I did some tcpdump'ing on the seed host and I do see Thrift traffic, quite a bit, in fact. Nobody else is using the cluster right now and this traffic is certainly from the opscenter.

Cassandra seems to be alive, responds to the queries, does not show anything disturbing in the logs.

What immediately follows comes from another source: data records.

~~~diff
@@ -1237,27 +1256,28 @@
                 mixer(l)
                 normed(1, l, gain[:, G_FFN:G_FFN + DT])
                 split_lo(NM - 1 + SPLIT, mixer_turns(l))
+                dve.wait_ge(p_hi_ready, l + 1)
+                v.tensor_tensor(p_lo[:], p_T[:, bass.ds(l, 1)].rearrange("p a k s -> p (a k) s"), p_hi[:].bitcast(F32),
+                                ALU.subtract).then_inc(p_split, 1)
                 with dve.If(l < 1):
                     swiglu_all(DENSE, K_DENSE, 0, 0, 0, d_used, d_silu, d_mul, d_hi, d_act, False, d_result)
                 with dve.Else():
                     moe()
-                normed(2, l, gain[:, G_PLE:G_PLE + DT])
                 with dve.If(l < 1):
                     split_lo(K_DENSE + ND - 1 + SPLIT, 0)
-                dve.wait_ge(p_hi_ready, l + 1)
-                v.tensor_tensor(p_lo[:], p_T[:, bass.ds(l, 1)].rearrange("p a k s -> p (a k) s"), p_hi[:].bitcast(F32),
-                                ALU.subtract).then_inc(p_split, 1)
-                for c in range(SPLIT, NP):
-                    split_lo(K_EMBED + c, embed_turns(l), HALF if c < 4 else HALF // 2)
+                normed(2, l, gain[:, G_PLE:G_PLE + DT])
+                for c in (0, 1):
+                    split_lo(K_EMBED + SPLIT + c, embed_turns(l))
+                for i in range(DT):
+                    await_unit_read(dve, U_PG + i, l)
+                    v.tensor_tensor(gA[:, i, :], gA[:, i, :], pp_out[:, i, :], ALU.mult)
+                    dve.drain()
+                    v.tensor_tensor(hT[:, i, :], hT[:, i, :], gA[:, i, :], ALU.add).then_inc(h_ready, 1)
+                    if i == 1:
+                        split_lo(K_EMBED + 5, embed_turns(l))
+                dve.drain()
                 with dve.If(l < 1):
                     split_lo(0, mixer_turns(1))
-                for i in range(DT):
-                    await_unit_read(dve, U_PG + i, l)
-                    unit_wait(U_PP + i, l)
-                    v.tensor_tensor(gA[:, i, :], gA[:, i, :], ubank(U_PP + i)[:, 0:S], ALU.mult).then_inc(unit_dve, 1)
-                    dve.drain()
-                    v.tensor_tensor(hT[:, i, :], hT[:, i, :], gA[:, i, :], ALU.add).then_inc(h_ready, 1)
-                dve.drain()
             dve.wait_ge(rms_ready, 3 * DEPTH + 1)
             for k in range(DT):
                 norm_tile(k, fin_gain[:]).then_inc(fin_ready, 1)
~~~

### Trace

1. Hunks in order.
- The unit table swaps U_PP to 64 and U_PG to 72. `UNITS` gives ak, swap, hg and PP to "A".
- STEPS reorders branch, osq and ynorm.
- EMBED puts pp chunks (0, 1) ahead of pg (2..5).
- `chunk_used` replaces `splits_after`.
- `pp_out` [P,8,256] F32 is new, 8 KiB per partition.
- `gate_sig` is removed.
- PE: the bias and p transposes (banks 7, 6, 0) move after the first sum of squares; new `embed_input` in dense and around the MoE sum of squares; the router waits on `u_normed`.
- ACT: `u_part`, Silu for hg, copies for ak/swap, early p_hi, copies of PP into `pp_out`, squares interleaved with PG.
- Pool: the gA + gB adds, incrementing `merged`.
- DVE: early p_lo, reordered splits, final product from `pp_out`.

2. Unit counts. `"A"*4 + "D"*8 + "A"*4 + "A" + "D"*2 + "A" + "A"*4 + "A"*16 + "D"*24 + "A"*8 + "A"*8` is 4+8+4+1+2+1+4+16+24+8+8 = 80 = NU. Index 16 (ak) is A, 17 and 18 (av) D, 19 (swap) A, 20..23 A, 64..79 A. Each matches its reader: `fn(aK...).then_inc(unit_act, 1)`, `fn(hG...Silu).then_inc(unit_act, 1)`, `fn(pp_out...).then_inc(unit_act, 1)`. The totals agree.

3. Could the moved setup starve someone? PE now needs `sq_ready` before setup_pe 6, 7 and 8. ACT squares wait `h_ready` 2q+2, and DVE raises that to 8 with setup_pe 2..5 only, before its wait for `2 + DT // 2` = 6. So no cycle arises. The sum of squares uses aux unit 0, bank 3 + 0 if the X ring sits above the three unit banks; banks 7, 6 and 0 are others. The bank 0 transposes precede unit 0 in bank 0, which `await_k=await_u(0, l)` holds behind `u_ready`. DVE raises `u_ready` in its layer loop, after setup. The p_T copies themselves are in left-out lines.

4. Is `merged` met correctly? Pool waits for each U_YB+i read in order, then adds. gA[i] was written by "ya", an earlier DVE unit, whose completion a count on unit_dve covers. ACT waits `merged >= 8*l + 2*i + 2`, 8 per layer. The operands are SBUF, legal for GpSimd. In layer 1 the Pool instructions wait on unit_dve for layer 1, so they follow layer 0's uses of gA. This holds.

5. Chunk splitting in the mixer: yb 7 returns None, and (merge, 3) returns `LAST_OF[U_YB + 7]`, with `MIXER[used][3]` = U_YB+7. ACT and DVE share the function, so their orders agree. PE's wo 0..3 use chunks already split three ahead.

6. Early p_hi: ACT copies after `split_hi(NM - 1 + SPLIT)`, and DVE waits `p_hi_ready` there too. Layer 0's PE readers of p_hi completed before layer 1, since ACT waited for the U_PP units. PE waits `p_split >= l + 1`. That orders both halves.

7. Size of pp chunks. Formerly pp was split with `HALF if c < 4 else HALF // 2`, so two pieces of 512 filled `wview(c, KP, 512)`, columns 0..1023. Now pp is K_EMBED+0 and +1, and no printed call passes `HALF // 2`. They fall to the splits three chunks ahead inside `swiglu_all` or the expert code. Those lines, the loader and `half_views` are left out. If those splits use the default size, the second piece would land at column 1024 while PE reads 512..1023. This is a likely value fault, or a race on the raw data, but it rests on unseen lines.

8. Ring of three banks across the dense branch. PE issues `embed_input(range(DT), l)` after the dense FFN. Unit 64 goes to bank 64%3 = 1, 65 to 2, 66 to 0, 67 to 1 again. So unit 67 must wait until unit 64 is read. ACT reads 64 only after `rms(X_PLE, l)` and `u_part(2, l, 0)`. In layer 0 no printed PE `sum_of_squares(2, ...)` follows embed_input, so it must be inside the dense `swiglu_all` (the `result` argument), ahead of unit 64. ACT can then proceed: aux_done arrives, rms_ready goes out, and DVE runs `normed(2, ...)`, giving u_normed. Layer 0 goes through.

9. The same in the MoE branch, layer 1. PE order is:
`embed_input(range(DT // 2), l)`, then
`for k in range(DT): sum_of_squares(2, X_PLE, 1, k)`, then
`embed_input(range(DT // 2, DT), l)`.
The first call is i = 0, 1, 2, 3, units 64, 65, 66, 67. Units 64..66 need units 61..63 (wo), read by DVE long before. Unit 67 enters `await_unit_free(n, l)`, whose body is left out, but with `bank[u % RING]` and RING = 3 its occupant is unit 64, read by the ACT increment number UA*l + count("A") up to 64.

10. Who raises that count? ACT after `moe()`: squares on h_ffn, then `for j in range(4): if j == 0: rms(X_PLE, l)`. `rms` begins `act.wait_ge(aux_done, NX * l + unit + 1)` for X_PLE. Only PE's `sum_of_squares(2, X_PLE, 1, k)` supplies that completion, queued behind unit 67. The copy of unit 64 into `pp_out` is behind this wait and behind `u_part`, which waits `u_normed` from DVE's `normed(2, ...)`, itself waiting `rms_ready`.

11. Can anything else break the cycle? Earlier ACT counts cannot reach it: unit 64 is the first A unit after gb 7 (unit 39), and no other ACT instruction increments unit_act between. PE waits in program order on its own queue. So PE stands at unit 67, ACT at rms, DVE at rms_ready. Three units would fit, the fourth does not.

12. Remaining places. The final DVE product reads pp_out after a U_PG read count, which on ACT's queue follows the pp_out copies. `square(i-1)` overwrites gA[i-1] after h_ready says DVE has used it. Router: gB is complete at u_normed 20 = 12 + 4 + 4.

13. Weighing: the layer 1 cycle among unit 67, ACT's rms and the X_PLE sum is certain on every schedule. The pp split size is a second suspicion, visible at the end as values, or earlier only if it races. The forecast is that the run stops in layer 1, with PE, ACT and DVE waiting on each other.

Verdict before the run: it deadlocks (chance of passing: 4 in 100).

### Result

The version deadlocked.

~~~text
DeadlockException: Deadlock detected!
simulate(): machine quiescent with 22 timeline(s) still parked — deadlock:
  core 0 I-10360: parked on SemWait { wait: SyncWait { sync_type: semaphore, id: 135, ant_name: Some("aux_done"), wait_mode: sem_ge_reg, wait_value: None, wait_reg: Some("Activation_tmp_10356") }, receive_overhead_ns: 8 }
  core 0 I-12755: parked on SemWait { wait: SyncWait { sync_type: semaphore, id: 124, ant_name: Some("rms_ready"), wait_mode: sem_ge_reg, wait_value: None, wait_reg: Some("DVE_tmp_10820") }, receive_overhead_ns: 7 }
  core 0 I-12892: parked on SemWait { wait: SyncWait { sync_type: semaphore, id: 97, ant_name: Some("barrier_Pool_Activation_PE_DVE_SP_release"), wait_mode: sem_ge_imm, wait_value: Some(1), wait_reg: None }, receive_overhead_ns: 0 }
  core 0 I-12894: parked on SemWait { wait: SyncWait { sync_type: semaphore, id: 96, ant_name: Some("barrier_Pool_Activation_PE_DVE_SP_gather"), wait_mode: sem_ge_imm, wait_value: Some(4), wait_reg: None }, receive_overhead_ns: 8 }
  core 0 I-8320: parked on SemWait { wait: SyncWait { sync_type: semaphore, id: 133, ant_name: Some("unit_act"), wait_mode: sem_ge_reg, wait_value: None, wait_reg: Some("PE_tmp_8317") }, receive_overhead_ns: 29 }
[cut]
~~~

Any ideas what causes these problems with opscenter? DataStax claims they support Cassandra 2.0.0.

3

There are 3 best solutions below

0
On

What version of OpsCenter are you using? You need to be on the very latest 3.2.2 version to have 2.0 work with it.

4
On

DataStax only officially supports versions of Cassandra that come with DataStax Enterprise. The current version of Cassandra packaged in DataStax Enterprise is 1.2.x, which is why OpsCenter worked with that version of Apache Cassandra. OpsCenter doesn't work with Apache Cassandra 2.0 yet, but we are working it to prepare for when DataStax Enterprise does support it.

0
On

I had a similar problem when switching to Cassandra 2.0.1 and Opscenter 3.2.2. I found it was related to the rpc_server_type in cassandra.yaml. If the rpc_server_type is set to HSHA then opscenter has a problem connecting to the cluster. When I switched it to sync, opscenter connected just fine. Hope that helps.